Edmund Adjapong, Science Genius program coordinator, 6th grade science teacher and doctoral student, is excited about the impact this announcement will have in the educational space.

"In order to reach our students, we have to meet them on their cultural turf." — Edmund Adjapong

"The proclamation supports what we've been doing for the past five years," Adjapong said. "In order to reach our students, we have to meet them on their cultural turf. We have to bring their culture into the classroom."

Millington, along with three other Brooklyn Prep students — Melshawn Richey, Mitch Hunte, and Kaison Samuell — formed the group Freaks of Nature.

Before making it to the big stage, they battled other students in their high school for a spot in the tournament. Freaks of Nature and solo artist Mannix Torres emerged as two of seven Science Genius Battles finalists. In the end, Freaks of Nature took home the title.

“They really didn’t believe in themselves winning,” Brooklyn Prep senior David Dourant said. “We were really their backbone.”

Dourant and fellow senior Peter Simms were in the Science Genius program with Freaks of Nature. While they were not finalists, they were like the official “hype-men” for the group — feeding the team energy so they could bring it.

Still, no one could have been more prouder of this win than their guidance counselor, Qiana Spellman, who helped launch the program this year at Brooklyn Prep. She introduced the idea to the principal who greenlit Science Battles to be part of the lunch club program.

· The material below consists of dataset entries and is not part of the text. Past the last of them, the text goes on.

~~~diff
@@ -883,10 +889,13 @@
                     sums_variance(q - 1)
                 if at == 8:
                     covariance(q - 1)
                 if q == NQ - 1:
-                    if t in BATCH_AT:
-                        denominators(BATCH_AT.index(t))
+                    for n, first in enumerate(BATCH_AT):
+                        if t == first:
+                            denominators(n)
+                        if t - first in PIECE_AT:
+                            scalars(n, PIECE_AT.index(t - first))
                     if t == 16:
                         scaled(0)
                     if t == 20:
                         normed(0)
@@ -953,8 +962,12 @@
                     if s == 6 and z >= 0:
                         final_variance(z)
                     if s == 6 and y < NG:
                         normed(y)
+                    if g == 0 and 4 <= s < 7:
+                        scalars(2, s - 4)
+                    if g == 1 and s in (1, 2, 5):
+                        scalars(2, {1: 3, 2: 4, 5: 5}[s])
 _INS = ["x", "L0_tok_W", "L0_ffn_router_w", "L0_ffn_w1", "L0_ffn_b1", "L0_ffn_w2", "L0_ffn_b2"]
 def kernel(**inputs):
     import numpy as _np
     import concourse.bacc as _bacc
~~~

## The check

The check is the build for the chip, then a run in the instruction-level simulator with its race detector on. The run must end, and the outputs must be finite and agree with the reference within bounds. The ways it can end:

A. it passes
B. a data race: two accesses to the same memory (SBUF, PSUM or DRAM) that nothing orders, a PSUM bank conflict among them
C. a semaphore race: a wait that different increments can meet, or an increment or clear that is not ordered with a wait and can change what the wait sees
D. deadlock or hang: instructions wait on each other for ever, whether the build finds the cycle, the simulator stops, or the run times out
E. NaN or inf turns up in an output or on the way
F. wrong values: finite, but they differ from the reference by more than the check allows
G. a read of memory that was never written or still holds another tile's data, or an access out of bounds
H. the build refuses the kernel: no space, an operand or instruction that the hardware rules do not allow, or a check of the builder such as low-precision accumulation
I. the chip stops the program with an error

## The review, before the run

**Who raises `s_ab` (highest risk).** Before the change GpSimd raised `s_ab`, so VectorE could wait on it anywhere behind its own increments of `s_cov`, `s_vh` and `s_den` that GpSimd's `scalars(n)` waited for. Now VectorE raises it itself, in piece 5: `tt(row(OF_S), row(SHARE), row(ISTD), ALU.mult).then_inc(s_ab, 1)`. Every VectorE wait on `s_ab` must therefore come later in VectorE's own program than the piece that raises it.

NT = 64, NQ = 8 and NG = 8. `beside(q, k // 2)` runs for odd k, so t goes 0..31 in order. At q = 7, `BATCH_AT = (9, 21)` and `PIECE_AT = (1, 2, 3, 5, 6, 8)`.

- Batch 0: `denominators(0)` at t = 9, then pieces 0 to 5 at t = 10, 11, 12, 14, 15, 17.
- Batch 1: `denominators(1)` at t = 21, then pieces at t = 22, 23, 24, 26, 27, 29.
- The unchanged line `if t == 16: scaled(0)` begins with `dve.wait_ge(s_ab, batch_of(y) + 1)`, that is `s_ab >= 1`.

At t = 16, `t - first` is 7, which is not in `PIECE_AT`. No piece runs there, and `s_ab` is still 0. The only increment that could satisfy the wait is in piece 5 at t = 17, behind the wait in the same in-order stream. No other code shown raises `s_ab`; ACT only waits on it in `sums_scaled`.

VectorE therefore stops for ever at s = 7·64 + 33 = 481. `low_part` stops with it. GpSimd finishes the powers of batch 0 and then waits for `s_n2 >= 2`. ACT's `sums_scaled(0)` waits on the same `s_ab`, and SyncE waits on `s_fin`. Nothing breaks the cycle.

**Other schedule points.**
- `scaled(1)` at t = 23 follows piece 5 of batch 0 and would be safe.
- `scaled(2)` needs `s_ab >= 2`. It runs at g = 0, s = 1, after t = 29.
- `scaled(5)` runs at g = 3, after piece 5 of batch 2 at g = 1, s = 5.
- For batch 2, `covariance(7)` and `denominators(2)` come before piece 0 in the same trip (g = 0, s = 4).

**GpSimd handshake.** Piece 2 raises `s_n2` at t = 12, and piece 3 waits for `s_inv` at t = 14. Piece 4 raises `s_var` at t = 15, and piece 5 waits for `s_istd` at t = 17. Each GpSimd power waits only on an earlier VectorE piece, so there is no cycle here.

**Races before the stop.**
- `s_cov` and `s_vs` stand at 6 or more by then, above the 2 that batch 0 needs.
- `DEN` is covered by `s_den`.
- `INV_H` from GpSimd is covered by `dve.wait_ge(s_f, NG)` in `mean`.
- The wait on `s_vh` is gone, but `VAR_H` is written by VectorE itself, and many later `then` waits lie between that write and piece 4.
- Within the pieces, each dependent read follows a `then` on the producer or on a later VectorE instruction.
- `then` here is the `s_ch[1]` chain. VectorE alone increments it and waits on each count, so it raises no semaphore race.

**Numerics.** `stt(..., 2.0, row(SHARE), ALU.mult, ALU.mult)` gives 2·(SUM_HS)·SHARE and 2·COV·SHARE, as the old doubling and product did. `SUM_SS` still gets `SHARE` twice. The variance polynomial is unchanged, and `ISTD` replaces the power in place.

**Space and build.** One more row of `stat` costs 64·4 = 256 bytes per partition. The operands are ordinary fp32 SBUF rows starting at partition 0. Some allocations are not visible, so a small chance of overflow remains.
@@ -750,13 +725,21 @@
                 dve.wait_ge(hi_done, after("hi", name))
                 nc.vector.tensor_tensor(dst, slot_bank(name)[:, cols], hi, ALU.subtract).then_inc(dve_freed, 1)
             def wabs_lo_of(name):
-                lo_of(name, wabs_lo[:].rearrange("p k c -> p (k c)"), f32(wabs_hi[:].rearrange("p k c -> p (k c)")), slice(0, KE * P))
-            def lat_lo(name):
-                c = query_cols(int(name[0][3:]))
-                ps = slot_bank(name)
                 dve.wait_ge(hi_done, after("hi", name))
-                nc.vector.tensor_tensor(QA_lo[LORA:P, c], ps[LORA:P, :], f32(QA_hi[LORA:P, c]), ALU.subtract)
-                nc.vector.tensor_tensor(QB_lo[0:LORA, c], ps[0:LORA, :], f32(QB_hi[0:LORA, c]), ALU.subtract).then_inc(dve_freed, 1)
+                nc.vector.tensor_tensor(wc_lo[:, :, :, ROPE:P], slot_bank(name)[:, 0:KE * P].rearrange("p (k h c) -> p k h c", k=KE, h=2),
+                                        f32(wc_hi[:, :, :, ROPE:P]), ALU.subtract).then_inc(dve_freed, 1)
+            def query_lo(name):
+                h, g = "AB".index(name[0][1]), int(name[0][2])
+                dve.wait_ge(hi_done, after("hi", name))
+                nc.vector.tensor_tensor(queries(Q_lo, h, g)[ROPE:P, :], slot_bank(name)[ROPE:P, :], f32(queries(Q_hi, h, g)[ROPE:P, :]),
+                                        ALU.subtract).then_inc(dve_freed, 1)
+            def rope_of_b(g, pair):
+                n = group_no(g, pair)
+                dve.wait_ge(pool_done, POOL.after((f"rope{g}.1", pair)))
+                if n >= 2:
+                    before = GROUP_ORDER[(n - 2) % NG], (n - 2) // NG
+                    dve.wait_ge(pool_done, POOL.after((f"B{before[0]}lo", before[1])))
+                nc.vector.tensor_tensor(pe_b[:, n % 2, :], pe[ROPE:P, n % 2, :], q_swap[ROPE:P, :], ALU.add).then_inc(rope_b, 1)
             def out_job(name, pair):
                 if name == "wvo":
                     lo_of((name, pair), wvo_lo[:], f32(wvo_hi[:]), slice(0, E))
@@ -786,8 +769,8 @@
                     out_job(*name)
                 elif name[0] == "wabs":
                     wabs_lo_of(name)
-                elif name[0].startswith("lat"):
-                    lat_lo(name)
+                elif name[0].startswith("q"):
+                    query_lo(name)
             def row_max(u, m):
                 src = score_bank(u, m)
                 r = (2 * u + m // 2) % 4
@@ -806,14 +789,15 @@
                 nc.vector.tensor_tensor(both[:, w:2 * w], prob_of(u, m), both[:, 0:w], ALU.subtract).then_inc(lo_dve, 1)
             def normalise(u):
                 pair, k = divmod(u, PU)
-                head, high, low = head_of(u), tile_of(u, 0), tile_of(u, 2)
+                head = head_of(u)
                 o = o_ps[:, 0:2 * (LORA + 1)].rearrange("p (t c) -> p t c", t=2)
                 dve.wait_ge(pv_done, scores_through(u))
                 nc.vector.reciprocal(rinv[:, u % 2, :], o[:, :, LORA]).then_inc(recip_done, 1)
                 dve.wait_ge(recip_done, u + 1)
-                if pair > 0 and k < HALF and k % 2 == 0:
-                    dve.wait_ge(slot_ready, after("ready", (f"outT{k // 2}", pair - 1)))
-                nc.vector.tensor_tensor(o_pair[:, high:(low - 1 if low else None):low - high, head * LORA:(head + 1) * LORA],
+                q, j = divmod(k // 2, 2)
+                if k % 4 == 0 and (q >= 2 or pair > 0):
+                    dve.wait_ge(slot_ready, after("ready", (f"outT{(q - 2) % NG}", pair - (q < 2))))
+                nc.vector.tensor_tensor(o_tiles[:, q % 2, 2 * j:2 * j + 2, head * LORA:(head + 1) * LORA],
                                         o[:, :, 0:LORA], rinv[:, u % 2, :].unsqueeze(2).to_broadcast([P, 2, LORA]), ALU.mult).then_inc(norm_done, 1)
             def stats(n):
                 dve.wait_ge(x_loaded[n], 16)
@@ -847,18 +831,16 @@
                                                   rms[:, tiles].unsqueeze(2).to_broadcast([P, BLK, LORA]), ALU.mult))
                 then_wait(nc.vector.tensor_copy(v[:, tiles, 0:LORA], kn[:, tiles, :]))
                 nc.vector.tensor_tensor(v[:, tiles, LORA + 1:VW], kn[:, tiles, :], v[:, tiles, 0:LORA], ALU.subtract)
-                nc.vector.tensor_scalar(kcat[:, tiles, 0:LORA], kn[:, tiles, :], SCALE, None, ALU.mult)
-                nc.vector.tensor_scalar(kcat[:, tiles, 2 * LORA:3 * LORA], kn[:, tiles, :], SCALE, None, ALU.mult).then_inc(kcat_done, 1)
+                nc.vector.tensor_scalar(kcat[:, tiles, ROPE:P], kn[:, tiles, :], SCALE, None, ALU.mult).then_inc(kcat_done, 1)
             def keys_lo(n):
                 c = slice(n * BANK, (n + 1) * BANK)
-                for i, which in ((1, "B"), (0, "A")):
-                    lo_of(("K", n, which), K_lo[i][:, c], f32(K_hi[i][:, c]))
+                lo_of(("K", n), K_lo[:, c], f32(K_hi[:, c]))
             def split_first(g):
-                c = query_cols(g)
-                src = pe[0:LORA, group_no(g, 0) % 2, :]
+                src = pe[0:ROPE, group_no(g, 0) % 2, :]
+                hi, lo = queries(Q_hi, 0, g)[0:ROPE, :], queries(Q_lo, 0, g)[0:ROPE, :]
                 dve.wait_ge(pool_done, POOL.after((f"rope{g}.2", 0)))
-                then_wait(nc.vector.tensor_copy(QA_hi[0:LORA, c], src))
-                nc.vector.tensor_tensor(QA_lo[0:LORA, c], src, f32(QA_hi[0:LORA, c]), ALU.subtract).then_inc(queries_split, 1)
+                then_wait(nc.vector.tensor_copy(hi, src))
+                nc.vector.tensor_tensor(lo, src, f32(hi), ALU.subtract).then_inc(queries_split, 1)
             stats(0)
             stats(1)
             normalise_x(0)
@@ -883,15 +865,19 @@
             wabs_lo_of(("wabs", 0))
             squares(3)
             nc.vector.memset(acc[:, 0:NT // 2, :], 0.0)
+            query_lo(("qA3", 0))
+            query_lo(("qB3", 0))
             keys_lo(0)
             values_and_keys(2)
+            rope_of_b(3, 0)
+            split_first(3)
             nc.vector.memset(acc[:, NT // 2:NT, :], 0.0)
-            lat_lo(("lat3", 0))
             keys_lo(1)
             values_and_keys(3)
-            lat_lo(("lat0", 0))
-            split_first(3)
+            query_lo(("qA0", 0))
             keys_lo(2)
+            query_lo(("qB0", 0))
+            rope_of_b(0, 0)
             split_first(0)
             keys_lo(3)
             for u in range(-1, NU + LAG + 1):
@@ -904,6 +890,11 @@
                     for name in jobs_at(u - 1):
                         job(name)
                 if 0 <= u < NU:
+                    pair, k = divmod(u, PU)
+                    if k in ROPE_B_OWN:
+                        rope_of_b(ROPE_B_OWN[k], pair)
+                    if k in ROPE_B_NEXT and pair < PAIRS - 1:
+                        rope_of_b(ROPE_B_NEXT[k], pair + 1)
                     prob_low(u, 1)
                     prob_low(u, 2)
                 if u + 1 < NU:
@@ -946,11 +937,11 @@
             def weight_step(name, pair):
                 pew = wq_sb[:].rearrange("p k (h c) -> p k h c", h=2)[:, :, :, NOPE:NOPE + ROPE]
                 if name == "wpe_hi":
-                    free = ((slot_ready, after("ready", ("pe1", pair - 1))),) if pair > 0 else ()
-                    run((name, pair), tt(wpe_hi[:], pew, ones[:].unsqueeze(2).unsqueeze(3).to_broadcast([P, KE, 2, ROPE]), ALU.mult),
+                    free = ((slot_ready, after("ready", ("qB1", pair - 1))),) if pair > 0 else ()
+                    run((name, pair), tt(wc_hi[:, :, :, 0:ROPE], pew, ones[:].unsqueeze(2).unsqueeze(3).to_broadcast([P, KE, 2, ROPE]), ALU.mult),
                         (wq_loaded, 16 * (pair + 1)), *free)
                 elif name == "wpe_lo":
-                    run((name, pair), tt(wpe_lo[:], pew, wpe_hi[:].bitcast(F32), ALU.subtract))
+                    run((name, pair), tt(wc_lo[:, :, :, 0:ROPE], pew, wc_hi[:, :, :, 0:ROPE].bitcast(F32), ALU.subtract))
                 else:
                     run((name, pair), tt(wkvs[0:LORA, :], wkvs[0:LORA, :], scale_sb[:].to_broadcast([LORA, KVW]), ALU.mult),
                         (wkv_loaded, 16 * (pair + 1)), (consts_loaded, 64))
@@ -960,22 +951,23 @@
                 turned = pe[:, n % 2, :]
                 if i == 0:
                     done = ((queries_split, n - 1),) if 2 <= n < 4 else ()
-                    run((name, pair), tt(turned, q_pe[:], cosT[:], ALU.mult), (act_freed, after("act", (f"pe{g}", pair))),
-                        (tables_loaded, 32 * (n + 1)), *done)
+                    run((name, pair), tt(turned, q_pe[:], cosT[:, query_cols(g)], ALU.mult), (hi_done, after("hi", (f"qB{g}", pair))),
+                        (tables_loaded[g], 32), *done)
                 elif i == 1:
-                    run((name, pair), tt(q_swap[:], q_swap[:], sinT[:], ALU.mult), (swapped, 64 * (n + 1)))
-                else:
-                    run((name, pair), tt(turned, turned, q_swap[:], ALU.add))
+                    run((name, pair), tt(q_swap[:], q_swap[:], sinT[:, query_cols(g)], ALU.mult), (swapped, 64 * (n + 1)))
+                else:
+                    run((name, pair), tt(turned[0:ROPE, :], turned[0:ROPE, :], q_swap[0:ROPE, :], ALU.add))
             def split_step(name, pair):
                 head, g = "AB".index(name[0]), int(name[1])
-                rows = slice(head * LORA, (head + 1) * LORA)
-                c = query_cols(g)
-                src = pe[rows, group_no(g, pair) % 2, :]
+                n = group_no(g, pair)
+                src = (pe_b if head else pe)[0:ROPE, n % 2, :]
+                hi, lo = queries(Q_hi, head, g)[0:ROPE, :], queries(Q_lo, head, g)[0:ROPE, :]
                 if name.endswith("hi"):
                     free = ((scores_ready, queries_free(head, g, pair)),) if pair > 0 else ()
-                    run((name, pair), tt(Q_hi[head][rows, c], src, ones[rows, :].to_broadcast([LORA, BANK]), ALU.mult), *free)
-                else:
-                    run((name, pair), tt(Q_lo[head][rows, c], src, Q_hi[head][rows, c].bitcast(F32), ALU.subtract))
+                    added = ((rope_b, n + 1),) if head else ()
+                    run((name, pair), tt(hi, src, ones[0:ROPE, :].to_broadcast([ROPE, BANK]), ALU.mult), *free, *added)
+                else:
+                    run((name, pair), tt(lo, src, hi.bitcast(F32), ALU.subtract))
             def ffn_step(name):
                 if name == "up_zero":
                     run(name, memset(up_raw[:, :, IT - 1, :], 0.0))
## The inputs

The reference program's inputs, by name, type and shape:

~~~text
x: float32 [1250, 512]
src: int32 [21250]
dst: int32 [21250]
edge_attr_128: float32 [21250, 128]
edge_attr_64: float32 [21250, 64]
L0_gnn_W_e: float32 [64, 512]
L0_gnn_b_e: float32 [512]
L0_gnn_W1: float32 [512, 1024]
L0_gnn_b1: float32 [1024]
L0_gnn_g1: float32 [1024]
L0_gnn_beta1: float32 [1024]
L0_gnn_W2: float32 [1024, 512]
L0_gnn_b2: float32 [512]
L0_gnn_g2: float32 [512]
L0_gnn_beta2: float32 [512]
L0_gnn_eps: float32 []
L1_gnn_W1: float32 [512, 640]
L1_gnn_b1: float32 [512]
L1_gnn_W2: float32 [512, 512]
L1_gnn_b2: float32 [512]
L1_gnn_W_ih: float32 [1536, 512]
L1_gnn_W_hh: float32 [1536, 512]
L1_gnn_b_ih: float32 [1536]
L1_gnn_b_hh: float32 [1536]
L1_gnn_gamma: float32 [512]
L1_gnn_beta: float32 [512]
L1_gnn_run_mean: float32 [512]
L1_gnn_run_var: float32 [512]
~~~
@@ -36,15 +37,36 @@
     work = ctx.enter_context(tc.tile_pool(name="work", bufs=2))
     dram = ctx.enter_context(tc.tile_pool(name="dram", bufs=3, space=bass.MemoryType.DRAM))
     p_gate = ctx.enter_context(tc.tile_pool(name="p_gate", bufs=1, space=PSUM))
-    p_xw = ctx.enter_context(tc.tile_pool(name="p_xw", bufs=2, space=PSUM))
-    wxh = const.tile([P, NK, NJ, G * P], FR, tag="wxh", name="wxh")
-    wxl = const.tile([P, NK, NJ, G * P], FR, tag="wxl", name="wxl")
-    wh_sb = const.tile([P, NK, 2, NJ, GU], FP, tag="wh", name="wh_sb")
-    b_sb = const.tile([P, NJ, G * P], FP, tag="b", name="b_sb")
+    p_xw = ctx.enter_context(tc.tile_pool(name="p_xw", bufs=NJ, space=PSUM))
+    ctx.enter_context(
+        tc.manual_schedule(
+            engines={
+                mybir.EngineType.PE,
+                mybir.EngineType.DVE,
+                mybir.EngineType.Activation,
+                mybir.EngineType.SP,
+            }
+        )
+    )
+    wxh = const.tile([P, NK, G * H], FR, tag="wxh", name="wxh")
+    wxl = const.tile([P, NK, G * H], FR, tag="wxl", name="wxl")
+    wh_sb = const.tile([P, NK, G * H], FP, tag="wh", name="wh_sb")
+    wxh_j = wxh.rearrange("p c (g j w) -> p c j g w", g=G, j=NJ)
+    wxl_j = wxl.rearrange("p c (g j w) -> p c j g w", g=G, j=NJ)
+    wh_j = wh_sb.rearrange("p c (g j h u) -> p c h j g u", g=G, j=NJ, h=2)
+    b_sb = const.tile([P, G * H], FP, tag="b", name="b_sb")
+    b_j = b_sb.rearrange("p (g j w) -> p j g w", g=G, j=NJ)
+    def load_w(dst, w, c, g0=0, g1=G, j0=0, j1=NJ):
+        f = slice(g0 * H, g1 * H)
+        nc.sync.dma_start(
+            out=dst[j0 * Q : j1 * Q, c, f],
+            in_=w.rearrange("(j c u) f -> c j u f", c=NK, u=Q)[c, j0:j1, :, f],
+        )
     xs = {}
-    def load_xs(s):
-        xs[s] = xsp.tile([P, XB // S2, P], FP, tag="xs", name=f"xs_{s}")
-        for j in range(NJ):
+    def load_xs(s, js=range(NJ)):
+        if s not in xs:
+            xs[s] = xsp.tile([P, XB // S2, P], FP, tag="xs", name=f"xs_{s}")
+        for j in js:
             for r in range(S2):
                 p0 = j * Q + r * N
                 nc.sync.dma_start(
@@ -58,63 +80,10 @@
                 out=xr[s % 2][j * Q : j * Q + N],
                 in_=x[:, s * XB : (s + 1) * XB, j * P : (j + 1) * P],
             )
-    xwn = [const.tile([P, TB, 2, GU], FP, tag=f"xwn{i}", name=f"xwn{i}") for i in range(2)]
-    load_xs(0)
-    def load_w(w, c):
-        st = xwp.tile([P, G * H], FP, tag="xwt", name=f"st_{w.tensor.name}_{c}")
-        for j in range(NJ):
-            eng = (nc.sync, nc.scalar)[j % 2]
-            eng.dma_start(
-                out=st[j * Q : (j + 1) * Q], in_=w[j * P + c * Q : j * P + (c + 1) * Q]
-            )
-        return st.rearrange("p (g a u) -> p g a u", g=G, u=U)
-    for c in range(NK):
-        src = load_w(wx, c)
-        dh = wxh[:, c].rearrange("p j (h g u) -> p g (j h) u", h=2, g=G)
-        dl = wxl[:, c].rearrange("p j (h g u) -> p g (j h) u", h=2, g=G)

From there, Spellman pushed her students, encouraging them to bring ideas and work at the craft.

“It kinda tricks me into studying. I just passed my physics exam on accident.” — Peter Simms

“Some people think it’s corny — you hear science, you hear hip hop,” Spellman told NBCBLK. “No one expected it to be as dope as it is. No one expected them to be here. They are really, legitimately good whether they are talking about science or not, and now they’re taking a lot of pride in what they’re doing.”

Due to the success of this year, Spellman says she is working with her principal to make Science Genius an elective course so students can get credit for their work in the program.

For some students, the Science Genius Battles program is a win-win to tapping into their personal passions and achieving their academic goals.

“In my science class now, I pay more attention because I’m looking to add it to my music and it’s easier to understand because I’m adding it to my music,” Millington said.

For Simms, it’s not so intentional, but there are benefits nonetheless.

“It kinda tricks me into studying," he said. “I just passed my physics exam on accident.”

Results like these keep Adjapong working harder to make the program better.

In his middle school experience, Adjapong says most teachers and students did not look like him. While he had a strong taking to the subject matter of science, he was disengaged because he felt like he couldn’t be himself in the classroom.

Having Emdin as his ninth grade teacher turned this all around.

Dr. Emdin, Tim Jones and Emdund Adjapong
Science Genius Program team consult with each other before the show to make sure everything is in order. (From Left: Dr. Chris Emdin, Tim Jones, Edmund Adjapong)Lauren Aseff

“He taught us science using youth culture and hip hop culture,” Adjapong said. “It just opened everything up for me. I was like ‘wow, I can actually do this.’ I can be who I want to be I could be who I want to be in that space. At that point, I saw the power of this.”

In addition to New York, Science Genius is in Chattanooga, Tenn., St. Lucie, Fl., Houston, Tx. and Toronto, Canada. Now in its fourth year, Science Genius Battles is a movement that intends to keep expanding to school districts across the country.

“We are in the process of moving to other cities,” Emdin said. “That’s is the most exciting piece of this work. We intend to keep growing globally and merge art, culture and science in powerful ways that reflect the culture of young people.”